Full Text
HIGH COURT OF DELHI
CM(M) 417/2022, CM APPL. 21345/2022 & CM APPL.
21346/2022 CH AISHI RAM BATRA PUBLIC CHARITABLE TRUST..... Petitioner
Through: Mr. Ashok Chhabra, Advocate
Through: None
J U D G E M E N T (O R A L)
04.05.2022
JUDGMENT
1. Exemptions allowed subject to all just exceptions.
2. The application stands disposed of.
3. This petition, under Article 227 of the Constitution of India, assails an order dated 12th October, 2021, passed by the learned Additional District Judge (“the learned ADJ”), in CS DJ No. 75/2019 (Anita Kumar v. Batra Hospital & Medical Research Centre), on an objection of maintainability raised by the petitioner, as the defendant 2022:DHC:1745 in the said suit. The impugned order rejects the said objection and holds the suit to be maintainable.
4. The respondent, in her suit, sought a declaration that the termination of her employment by the petitioner on 7th April, 2011 was illegal and also claimed damages/ compensation to the extent of ₹ 18,61,000/-, with interest from 7th April, 2011. Additionally, the plaint sought restoration of the respondent in the employment of the petitioner.
5. The petitioner contested the maintainability of the aforesaid suit on the ground that a contract of personal service with a private employer was not capable of specific performance in view of the proscription contained in Section 14 of the Specific Relief Act, 1963.
6. The learned ADJ has, in the impugned order, largely agreed with this submission of the petitioner citing, for the said purpose, the judgment of the Supreme Court in SBI v. SN Goel[1] and the judgment of this Court in Ranmeet Singh Chahel v. Oracle India Pvt. Ltd.2.
7. Even so, it was observed by the learned ADJ, in its judgment in Ranmeet Singh Chahel[2], this Court had held that an employee, whose services were allegedly wrongfully terminated by a private employer could maintain a claim for damages and that a suit containing such a claim cannot be rejected under Order VII Rule 11, AIR 2008 SC 2594 MANU/DE/4941/2018 CPC.
8. The learned ADJ further relied on the judgment of the Supreme Court in Sejal Glass Ltd. v. Navilan Merchants Pvt. Ltd.3, to hold that, if part of the relief sought in a plaint was maintainable, the plaint could not be rejected under Order VII Rule 11.
9. Thereafter, in the penultimate paragraph of the impugned order, the learned ADJ observes thus: “As per the appointment letter dt. 03.01.1991, the plaintiff was offered the post of Executive Assistant subject to her agreeing to the terms and conditions mentioned in the said letter. The plaintiff has accepted the terms and conditions on 05.01.1991. Condition 9 of the said letter provides that “You are liable to be suspended from services pending enquiry into any charge of misconduct against you till the final decision in the matter is taken.” However, as per letter dt. 07.04.2011 issued to the plaintiff whereby she was informed that she has been released from services of defendant from 07.04.2021[1] with one month advance salary towards notice period. However, the said letter does not mention anything with respect to any enquiry being conducted against the plaintiff or whether pending such enquiry she was suspended from the services.”

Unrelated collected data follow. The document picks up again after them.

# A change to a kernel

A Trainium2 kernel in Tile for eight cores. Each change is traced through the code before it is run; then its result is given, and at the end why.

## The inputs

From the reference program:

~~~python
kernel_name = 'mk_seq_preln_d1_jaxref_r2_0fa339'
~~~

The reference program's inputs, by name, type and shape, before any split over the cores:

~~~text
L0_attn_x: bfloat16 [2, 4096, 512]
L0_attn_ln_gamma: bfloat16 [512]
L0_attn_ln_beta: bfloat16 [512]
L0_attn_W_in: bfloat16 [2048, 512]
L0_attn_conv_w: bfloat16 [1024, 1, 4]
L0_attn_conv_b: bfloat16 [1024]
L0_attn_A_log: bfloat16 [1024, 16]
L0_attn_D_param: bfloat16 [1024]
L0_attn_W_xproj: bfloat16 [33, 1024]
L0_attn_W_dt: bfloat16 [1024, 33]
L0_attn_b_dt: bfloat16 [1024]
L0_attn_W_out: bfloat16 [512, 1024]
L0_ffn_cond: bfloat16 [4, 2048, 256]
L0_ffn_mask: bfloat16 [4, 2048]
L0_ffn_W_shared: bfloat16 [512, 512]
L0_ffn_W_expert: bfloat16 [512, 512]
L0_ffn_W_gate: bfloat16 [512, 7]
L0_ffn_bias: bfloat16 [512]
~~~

10. Clearly, no exception can be taken to the finding of the learned ADJ that, even if the respondent’s contract with the petitioner was incapable of specific performance, the respondent was nonetheless entitled to sue for damages and that, in view thereof, the plaint could not be rejected under Order VII Rule 11.

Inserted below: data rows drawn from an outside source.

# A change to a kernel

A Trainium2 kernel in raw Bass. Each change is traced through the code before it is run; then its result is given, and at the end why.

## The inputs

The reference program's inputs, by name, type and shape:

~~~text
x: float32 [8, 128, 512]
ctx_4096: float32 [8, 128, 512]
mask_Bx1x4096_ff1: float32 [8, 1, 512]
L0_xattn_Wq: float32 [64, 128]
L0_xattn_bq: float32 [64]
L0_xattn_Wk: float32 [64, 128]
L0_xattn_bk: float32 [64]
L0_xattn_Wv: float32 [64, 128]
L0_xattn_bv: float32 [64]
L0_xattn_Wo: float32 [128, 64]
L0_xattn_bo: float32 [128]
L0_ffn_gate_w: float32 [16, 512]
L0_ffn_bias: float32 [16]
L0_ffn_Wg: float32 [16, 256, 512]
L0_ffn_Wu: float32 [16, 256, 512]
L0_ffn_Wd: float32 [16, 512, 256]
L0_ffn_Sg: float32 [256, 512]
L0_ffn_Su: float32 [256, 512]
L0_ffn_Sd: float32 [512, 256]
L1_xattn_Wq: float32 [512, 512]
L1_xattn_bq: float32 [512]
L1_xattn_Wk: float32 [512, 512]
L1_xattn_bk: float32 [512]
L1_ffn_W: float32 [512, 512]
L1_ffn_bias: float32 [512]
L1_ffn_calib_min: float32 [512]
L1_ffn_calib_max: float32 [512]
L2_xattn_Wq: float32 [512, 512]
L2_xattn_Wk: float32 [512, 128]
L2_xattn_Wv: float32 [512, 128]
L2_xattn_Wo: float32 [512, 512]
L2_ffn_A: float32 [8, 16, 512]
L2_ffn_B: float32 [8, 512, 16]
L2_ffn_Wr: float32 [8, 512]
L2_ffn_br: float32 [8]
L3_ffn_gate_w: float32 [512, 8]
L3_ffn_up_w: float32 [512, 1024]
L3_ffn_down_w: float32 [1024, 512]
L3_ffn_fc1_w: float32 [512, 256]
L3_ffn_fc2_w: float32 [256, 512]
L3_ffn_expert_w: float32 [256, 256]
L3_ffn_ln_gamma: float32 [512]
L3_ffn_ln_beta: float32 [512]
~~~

11. Learned Counsel for the petitioner, however, expresses some misgivings because of the afore-extracted penultimate paragraph of the impugned order. He submits that this paragraph is likely to be interpreted, later in the proceedings before the learned ADJ, as amounting to an acknowledgment that the plaintiff could maintain the claim for a declaration that her services were wrongfully terminated or any other reliefs predicated on such a claim.
12. To my mind, the afore-extracted paragraph does not contain any such observation. It amounts to a mere recording of facts of the case. The learned ADJ has not expressed any opinion, one way or the other. Be that as it may, the impugned order is not, in my view, susceptible to interference, as the learned ADJ is correct in holding that, even if the contract between the respondent and the petitioner was a contract of personal service with a private employer, a claim for damages would nonetheless lie. Needless to say, however, it would be for the respondent to make out a case for being awarded damages on the basis of the evidence and the law that stands crystallised in that regard. In as much as a claim for damages would be maintainable, the learned ADJ cannot be faulted in rejecting the petitioner’s submission that the suit should be dismissed as not maintainable.
13. Accordingly, the impugned order does not call for any interference in so far as it rejects the petitioner’s submission that the respondent’s suit was not maintainable. However, it is clarified that, in proceeding with the suit, all other issues would remain open to be agitated by the parties before the learned ADJ, and any other observations contained in the impugned order would not bind the learned ADJ in proceeding with the matter.
14. Subject to the above clarification, the petition is dismissed.